Film discussion: The Best Worst Thing That Ever Could Have Happened

Tuesday night, one of those movies will be The Best Worst Thing that Ever Could Have Happened, a documentary about a very rare occurrence, a Stephen Sondheim Broadway musical … failure.

The year was 1981, the musical was called Merrily We Roll Along, an imaginative remake of a 1934 George S. Kaufman–Moss Hart musical about a man who has lost the creative idealism of his youth.

Sondheim, whose previous Broadway effort was Sweeney Todd: The Demon Barber of Fleet Street (!), wrote some fabulous songs and the cast included a bunch of young performers who went on to become big stars.

But the show closed after fewer than 20 performances. Sondheim was crushed and his young cast was downcast. (Sorry.)

So all these years later, one member of that original cast, finding that he could get access to audition tapes, rehearsal tapes, many of his fellow cast members and Sondheim himself, decided to do a documentary about the experience, the aftermath, the show’s life-after-death and what it all felt like.

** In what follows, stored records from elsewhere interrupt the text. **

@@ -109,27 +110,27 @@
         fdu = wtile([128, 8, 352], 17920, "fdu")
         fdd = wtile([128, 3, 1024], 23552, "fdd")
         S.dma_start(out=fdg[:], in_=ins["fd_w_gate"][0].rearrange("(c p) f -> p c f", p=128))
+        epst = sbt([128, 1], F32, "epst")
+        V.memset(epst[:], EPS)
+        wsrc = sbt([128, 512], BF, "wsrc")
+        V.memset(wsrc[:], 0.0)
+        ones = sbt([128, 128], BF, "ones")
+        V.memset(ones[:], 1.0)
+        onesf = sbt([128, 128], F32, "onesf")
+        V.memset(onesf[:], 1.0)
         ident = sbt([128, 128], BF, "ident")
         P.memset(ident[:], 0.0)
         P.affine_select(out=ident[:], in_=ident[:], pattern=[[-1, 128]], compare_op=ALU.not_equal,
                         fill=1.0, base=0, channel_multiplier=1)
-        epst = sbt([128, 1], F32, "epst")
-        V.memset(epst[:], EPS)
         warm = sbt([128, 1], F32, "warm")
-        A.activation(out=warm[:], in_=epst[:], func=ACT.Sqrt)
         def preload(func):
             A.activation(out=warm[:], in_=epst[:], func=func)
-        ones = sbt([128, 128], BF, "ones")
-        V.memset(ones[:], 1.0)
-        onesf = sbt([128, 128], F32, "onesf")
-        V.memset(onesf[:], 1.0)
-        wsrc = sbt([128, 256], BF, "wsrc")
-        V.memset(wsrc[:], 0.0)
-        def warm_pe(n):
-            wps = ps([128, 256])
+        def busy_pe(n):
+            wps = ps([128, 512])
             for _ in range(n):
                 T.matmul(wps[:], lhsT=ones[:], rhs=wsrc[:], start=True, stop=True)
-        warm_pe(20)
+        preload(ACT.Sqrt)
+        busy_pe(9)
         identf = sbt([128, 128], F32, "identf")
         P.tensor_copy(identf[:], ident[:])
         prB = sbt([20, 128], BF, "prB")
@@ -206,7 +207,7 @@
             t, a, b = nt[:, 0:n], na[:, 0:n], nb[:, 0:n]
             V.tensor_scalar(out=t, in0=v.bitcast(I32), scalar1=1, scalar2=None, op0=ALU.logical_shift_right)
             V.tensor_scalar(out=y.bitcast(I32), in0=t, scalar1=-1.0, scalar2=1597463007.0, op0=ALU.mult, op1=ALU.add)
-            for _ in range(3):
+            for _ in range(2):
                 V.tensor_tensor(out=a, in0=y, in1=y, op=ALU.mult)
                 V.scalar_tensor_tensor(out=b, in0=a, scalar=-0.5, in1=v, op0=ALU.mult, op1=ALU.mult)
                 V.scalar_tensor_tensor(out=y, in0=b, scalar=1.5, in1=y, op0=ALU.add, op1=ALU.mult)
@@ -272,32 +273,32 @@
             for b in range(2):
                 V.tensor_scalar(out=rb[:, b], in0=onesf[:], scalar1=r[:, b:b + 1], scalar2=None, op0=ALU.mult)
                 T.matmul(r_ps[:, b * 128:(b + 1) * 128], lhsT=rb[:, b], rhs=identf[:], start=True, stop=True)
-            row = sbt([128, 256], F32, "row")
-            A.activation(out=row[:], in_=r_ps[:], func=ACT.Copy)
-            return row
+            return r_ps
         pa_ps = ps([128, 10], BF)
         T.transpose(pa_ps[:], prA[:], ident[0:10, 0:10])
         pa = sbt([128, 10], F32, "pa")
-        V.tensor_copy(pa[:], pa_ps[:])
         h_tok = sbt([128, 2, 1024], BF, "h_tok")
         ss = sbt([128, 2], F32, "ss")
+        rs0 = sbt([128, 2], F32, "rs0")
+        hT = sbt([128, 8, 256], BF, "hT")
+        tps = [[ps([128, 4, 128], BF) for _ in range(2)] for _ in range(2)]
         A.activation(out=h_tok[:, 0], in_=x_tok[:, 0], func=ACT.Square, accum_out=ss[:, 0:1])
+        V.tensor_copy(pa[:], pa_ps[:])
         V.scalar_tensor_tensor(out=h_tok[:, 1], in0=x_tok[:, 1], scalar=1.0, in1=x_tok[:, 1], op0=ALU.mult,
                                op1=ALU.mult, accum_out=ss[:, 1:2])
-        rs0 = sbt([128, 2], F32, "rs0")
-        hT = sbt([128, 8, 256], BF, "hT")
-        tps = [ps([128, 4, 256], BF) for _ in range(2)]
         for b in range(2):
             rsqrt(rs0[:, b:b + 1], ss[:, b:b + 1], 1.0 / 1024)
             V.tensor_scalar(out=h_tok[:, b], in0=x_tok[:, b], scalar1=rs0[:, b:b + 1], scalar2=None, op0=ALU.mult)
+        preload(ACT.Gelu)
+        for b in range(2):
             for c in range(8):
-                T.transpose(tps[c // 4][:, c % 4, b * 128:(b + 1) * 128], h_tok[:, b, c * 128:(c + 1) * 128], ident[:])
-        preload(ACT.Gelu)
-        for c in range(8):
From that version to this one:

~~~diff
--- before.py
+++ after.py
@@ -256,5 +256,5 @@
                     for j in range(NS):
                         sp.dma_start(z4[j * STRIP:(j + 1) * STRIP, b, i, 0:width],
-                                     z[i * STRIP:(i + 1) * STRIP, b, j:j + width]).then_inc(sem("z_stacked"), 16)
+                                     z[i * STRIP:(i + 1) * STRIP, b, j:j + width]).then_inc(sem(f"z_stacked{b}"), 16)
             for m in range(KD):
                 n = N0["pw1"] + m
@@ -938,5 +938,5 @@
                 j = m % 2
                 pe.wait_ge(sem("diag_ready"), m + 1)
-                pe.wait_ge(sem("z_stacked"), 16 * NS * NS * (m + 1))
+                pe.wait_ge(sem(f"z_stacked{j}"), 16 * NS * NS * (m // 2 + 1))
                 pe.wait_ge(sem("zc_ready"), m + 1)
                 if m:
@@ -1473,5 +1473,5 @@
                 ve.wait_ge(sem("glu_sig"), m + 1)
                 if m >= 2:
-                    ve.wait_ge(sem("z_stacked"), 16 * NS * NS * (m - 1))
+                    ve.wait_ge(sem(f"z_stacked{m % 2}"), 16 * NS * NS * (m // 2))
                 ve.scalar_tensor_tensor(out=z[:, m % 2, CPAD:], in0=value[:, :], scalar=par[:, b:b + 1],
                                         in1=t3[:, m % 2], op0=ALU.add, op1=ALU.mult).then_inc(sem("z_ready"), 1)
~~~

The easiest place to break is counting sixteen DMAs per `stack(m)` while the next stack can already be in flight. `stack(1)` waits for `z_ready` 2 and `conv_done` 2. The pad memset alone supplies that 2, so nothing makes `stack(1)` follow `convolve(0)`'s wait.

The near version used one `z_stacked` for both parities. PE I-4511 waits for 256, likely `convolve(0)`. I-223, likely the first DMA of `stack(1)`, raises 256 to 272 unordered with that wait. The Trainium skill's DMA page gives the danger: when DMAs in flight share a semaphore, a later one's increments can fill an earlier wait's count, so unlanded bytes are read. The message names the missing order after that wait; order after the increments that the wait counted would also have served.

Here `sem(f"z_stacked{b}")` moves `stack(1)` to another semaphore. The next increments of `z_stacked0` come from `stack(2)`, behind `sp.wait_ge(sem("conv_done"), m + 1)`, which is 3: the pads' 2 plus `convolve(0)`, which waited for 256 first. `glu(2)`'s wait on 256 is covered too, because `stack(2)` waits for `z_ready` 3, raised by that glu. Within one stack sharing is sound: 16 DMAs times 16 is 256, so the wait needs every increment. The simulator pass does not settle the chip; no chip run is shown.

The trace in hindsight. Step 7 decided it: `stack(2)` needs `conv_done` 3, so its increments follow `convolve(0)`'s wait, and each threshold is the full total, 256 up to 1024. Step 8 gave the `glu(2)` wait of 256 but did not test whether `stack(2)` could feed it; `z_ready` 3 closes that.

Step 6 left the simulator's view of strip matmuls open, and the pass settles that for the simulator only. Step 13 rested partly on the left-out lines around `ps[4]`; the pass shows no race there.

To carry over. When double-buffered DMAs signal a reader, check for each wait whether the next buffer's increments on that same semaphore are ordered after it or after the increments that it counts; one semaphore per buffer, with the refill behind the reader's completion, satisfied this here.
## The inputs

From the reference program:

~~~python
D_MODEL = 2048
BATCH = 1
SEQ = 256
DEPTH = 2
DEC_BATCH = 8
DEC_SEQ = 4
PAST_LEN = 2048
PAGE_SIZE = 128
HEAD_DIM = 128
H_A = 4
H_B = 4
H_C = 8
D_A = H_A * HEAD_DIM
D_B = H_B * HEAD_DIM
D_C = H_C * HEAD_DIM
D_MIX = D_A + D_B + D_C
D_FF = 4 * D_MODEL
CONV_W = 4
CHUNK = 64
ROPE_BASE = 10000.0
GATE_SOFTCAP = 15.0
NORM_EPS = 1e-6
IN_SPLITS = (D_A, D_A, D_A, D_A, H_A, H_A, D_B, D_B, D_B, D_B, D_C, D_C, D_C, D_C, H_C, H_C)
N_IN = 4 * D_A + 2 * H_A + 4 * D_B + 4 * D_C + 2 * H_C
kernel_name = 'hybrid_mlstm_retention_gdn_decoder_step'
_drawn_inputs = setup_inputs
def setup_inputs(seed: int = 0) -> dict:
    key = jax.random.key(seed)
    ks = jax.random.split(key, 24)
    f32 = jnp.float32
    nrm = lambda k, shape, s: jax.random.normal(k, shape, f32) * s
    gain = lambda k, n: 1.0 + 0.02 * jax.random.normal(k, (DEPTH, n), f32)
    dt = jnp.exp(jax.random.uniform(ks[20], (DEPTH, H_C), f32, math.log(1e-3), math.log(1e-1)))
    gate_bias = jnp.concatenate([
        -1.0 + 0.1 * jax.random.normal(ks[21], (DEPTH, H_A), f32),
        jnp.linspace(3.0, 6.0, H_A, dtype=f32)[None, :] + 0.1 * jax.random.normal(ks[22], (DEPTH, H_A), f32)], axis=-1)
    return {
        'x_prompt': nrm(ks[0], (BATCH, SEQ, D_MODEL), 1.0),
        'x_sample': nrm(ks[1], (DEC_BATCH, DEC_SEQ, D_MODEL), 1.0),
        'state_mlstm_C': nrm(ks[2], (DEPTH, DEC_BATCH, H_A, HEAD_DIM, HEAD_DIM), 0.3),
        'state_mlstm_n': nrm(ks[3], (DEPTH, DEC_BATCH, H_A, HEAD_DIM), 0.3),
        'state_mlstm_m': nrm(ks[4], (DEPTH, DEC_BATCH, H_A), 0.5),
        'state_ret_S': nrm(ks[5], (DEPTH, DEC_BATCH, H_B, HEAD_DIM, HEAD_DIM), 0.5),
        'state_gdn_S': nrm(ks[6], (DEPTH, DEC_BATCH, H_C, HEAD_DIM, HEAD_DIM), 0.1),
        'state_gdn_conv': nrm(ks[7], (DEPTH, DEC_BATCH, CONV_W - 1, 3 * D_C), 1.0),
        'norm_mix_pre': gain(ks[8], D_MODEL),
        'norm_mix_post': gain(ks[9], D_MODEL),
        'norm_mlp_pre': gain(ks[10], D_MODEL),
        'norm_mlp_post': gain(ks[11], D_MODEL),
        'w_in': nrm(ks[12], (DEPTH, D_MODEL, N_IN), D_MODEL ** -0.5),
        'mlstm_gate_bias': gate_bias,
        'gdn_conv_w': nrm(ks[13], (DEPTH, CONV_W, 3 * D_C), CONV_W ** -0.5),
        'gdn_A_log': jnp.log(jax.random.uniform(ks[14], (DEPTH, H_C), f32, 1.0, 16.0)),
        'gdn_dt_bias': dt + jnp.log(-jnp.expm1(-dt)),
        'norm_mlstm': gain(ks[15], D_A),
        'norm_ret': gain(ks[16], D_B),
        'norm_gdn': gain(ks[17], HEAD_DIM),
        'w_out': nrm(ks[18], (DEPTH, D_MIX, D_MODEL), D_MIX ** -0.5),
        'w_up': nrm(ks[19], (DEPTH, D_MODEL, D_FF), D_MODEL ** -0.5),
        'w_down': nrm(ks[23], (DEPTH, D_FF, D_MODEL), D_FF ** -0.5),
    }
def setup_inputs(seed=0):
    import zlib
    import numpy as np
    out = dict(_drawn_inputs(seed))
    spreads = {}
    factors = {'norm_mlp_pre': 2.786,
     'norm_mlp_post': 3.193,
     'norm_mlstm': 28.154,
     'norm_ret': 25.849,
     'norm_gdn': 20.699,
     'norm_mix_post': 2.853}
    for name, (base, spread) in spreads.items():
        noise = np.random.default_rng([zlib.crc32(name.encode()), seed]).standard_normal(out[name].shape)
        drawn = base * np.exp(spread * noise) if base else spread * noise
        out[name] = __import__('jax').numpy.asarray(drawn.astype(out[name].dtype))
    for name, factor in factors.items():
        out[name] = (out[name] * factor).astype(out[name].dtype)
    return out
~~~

It’s a show that critics have loved for its love-letter-to-the-theater quality and the bittersweet memories of the cast. And as someone who once trod the boards myself, I’ve really been looking forward to this.

I hope you’ll give it a try. Either for the love of Sondheim or the love of the theater or just for a chance to talk with other film enthusiasts on a cold winter evening. We will watch the film in The Movie Hall Loft at 7:00 and talk it over immediately after.

And you might also want to mark your calendar for the two other film discussions this month, which include Moonlight on January 24 and Nocturnal Animals on January 31. This should be good!